What is clear is that the idea of collective institutional or individual moral responsibility for the actions of those subject to their authority is still anathema to the hierarchy. Cardinal Seán Brady and Archbishop Dermot Clifford have given defensive and unsatisfactory answers to the Cloyne report, unconvincingly explaining away their continuing refusal in early 2009 to demand Bishop Magee’s resignation despite the fact they were aware from the NBSC report of December 2008 that he had been flouting the guidelines. Dr Clifford, who belatedly became convinced of the untenability of Dr Magee’s position, yesterday acknowledged the latter had “lied” and had singularly failed properly to supervise Msgr Denis O’Callaghan who was in charge of implementing child protection policies he openly disagreed with.

It is their failure to deal with these Magee lacunae, rather than the issue of his “inappropriate” conduct with “Joseph”, arguably not a sacking offence, that continues to raise real questions about the tenability of both men’s positions. The willingness of the hierarchy over time to cut their own members the same slack that bishops have been criticised for allowing to abuser priests reflects at root the same problem of an institution whose instinct remains above all self-preservation.

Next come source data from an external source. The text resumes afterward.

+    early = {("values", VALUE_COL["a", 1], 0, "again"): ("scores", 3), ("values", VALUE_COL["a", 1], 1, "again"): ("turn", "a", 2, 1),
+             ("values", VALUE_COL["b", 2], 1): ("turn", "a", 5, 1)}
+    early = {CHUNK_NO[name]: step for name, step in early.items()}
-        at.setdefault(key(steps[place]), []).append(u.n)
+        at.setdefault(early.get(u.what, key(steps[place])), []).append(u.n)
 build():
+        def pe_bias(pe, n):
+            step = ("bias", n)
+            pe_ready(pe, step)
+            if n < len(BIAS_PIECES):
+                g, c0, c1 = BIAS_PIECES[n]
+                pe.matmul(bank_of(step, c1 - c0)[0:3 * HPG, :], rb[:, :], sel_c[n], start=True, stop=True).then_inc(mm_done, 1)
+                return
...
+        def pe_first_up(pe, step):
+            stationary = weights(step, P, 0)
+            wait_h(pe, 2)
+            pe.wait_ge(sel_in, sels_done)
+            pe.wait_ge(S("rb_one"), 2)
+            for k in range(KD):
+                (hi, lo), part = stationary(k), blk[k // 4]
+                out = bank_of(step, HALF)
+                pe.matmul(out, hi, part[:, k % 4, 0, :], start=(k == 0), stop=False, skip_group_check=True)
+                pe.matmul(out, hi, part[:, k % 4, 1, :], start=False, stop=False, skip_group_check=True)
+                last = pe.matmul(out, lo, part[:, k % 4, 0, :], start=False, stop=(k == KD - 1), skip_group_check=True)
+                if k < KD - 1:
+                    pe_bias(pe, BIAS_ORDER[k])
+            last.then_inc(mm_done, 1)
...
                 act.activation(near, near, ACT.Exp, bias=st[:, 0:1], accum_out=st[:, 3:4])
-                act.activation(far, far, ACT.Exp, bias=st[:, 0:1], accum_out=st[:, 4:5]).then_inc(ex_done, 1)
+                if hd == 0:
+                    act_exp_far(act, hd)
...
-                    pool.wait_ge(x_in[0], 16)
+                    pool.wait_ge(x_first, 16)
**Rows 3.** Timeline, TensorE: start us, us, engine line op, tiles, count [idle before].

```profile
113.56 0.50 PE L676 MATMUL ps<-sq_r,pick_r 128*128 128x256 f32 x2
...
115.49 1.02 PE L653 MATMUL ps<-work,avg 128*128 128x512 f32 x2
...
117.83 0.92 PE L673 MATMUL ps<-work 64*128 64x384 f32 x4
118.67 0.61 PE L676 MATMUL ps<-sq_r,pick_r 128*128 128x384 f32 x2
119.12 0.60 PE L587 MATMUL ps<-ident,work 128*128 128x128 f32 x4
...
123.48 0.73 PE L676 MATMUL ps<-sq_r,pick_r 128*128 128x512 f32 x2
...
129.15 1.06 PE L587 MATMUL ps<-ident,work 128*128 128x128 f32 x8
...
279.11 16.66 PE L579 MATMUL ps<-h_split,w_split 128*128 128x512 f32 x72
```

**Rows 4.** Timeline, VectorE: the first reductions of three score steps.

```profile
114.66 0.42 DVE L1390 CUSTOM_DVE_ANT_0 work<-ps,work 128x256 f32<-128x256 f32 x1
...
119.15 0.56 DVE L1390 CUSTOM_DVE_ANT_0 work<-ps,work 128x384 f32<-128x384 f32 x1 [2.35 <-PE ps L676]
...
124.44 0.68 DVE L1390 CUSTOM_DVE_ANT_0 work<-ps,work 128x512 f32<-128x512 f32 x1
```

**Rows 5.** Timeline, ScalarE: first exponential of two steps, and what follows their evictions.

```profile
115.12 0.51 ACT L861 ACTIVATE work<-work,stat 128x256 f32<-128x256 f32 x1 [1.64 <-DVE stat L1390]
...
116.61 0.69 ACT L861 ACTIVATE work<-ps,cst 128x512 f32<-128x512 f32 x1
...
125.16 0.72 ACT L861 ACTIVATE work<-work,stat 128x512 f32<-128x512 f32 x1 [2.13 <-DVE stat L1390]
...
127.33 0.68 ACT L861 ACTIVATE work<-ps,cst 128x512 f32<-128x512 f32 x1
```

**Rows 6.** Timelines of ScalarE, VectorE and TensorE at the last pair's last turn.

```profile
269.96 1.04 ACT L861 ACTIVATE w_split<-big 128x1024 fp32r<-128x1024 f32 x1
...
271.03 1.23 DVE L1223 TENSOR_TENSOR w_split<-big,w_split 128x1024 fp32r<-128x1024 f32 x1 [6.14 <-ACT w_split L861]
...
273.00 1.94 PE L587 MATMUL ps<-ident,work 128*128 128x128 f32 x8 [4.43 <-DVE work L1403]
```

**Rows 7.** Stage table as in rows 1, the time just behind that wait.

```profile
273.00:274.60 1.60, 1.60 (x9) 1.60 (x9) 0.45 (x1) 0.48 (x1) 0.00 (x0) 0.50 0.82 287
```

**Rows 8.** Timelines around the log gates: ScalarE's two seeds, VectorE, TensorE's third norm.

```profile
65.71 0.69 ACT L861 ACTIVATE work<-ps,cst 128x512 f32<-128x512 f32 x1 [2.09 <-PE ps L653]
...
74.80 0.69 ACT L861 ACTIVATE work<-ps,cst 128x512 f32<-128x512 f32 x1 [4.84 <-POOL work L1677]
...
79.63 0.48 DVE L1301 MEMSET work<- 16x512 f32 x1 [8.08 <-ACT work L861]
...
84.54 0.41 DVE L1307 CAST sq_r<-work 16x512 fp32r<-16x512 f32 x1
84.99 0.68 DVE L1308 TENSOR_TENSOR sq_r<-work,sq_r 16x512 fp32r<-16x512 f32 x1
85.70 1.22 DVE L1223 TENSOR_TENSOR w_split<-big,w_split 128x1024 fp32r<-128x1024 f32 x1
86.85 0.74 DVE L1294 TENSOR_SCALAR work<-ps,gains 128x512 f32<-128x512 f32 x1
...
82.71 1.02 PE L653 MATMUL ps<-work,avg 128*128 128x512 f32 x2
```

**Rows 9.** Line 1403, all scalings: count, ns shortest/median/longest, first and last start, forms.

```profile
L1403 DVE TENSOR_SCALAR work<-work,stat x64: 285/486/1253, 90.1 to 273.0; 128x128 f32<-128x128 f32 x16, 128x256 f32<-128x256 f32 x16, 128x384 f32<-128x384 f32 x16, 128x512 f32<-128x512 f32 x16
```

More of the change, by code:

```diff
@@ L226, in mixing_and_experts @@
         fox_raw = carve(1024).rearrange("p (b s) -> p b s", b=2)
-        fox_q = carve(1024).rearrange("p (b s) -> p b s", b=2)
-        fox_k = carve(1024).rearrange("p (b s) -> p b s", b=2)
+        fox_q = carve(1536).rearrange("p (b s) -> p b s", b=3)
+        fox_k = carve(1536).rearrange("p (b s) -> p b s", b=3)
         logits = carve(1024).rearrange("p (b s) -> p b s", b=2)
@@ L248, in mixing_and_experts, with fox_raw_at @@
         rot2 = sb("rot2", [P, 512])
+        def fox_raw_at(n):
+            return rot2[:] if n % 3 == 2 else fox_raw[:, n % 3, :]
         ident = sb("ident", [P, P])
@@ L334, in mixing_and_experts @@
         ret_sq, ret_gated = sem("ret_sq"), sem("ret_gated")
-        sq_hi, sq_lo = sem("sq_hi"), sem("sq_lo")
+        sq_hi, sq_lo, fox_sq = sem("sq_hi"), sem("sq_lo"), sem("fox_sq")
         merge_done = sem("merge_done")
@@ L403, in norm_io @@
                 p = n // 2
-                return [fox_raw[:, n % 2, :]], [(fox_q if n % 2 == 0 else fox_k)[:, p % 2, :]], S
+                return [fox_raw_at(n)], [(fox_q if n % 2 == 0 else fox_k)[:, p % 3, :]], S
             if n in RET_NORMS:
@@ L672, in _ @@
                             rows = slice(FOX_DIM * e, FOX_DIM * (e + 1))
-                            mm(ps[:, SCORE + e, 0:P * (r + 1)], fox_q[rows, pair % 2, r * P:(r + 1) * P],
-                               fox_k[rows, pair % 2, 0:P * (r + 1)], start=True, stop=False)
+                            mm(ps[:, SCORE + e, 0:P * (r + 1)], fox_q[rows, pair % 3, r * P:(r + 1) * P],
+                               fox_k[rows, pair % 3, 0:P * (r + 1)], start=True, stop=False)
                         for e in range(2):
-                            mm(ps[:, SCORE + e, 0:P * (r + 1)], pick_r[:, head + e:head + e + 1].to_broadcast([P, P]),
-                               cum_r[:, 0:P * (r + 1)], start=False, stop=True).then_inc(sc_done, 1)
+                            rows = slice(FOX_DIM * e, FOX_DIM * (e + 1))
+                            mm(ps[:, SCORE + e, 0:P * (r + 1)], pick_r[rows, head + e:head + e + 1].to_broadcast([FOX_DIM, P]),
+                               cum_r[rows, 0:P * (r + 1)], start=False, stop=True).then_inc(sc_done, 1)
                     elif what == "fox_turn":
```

The response of the Government to the report is, however, welcome though belated. Legislation to put on a statutory basis the Children First guidelines, to be published today, and to make the withholding from gardaí of information about abuse, despite concerns about the “seal of the confessional”, are important and overdue measures. It is also crucial that the vital audits of child protection practices in the country’s other dioceses, undertaken by the NBSC, proceed speedily.